(Records from a collection)
--
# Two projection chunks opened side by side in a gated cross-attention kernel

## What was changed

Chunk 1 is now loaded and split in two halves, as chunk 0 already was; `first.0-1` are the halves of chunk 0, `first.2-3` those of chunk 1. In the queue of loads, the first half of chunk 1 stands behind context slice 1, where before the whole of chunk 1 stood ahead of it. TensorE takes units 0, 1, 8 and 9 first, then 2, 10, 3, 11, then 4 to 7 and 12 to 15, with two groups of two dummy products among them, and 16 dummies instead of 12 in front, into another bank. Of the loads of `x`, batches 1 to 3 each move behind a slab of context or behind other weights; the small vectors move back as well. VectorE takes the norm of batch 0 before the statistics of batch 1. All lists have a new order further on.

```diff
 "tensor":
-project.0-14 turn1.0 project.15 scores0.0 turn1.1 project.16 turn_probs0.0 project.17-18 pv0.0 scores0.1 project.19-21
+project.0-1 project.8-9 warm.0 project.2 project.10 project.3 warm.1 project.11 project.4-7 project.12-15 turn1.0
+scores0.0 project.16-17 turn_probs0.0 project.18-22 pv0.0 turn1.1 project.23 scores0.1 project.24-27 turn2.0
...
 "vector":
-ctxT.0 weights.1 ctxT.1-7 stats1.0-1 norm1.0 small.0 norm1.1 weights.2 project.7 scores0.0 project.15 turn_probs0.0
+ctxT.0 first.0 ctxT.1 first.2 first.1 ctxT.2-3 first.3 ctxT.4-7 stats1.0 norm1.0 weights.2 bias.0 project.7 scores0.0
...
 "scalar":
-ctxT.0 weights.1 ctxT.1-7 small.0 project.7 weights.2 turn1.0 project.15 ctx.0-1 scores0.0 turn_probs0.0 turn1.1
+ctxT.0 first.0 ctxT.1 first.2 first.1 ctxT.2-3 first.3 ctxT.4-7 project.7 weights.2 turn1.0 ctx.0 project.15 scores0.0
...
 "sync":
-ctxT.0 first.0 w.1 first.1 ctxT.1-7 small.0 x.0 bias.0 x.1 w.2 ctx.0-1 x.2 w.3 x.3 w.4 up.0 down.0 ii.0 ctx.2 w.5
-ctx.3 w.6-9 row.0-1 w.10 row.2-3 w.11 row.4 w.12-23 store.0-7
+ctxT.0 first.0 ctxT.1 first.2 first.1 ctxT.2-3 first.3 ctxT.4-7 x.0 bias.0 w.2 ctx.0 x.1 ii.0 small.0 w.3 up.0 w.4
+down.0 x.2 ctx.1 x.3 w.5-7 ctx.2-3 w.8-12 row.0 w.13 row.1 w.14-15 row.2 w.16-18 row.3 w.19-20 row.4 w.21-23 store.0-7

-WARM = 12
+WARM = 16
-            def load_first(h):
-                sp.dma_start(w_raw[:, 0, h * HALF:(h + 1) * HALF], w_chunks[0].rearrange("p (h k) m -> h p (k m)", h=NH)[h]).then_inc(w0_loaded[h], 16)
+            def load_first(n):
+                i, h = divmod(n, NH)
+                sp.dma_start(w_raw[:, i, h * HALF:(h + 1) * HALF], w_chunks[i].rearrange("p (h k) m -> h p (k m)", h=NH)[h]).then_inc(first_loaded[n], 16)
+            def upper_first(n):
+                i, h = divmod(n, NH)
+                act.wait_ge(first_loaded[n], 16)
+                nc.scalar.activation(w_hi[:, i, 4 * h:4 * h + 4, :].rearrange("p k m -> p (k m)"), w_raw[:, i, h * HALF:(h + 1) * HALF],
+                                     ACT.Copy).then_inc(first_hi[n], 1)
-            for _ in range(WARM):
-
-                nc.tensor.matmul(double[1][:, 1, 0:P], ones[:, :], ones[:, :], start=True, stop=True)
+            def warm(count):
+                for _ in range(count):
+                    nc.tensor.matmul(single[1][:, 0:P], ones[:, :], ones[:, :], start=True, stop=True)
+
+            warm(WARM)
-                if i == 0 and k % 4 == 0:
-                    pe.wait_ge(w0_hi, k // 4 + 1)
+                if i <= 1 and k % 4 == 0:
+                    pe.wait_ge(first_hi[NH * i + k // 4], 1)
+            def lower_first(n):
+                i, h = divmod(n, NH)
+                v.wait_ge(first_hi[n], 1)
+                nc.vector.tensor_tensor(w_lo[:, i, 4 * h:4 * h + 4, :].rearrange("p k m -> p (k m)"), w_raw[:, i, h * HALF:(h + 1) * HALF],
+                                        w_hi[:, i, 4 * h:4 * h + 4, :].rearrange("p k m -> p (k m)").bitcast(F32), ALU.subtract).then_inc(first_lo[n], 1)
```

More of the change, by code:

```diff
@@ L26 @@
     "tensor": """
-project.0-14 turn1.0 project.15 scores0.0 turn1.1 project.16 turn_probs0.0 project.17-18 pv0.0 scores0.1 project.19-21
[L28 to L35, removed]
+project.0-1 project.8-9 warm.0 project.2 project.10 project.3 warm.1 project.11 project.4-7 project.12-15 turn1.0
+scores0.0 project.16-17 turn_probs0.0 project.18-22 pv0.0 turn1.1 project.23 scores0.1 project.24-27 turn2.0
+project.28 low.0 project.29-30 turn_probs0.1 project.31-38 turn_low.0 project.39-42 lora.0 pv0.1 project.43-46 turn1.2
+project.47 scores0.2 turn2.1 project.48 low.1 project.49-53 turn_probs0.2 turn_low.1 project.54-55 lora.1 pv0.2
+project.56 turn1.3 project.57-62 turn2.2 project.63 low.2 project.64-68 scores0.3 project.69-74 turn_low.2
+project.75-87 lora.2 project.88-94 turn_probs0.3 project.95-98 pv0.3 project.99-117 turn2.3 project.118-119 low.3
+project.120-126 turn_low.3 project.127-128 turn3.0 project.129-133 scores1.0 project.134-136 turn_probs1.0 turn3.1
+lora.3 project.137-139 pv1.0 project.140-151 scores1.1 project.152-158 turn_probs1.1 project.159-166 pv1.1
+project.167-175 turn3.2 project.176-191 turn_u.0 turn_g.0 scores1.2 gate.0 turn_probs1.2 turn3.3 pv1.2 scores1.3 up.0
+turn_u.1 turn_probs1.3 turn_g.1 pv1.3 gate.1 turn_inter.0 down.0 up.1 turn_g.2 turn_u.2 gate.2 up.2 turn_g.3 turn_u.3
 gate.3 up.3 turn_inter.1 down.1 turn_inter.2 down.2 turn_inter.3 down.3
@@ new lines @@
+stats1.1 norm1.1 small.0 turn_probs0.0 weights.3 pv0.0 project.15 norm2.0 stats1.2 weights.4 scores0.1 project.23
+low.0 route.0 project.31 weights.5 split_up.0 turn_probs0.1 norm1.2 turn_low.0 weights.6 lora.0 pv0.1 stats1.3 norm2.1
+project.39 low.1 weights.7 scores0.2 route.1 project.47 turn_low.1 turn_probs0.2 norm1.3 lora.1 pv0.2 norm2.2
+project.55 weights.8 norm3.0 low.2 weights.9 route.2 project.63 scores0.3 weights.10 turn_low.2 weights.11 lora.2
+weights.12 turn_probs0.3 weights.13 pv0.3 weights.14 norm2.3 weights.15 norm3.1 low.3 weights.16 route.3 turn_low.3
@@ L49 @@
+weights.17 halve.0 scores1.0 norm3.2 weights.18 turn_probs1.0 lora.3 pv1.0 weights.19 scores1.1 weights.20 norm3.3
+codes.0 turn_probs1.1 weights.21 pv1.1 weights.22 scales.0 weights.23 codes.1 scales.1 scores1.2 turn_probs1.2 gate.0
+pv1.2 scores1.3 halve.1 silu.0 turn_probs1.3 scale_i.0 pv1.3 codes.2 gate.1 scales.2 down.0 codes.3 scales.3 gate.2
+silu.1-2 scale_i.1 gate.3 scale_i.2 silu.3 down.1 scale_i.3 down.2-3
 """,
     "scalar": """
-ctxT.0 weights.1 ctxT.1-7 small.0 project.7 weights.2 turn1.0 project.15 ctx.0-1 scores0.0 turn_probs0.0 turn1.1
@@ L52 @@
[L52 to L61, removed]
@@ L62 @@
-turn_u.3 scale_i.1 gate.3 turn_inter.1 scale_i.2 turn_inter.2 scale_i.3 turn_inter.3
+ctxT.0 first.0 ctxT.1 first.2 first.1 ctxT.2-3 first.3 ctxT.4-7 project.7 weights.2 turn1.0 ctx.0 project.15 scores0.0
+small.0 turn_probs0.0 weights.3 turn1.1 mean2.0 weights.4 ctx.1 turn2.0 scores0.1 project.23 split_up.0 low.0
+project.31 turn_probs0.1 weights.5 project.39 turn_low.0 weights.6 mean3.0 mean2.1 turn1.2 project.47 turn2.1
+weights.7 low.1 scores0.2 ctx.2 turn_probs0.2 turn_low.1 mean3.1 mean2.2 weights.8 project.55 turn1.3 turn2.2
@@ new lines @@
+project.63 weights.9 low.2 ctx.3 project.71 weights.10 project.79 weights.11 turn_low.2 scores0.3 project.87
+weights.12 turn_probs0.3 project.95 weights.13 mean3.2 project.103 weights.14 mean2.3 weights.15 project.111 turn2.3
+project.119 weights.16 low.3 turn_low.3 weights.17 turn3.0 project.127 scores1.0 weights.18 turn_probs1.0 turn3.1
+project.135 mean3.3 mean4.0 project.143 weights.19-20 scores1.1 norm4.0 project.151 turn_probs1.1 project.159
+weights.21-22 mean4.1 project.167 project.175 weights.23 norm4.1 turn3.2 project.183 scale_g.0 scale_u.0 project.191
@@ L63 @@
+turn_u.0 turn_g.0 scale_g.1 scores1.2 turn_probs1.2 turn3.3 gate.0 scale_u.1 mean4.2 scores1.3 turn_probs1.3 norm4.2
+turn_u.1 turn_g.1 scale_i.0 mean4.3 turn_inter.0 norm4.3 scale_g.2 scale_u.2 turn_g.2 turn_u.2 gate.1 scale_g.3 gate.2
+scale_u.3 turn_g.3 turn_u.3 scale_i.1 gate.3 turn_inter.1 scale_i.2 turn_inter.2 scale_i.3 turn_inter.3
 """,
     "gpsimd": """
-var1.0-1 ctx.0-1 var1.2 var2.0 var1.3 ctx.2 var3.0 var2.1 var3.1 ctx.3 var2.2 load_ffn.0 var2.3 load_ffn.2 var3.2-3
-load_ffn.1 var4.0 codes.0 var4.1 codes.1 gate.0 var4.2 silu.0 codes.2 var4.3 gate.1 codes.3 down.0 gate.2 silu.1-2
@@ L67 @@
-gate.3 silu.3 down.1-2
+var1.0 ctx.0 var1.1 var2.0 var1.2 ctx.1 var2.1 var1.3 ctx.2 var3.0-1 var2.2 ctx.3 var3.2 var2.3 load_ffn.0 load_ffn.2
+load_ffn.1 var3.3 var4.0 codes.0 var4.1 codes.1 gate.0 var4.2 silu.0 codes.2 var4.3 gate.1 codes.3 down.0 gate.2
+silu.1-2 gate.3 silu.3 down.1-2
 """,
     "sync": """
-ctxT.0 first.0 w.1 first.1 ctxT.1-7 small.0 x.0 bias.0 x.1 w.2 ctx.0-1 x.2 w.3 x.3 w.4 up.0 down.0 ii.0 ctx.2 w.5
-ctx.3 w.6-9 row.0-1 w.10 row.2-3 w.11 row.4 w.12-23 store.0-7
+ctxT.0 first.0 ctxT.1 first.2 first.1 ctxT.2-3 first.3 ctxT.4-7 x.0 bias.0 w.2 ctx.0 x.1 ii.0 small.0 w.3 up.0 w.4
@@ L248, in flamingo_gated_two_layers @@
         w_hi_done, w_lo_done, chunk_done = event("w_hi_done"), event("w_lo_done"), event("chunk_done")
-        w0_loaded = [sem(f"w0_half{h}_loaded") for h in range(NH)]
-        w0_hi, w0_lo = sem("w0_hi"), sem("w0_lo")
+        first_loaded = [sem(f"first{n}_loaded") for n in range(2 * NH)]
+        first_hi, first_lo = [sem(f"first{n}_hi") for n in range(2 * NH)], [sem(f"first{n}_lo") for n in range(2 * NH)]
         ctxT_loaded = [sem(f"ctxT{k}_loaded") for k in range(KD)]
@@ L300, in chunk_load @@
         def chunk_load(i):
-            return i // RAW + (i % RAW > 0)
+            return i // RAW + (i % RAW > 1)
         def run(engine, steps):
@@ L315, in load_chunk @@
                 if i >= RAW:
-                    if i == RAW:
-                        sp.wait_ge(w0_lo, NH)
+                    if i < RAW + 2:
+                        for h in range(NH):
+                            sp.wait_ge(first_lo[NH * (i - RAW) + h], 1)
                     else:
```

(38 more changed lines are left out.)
--
Description of the task - Give the lines again, exactly as they stand, from the beginning of the data through the line with "## What was changed".

Written solution -
# Two projection chunks opened side by side in a gated cross-attention kernel

## What was changed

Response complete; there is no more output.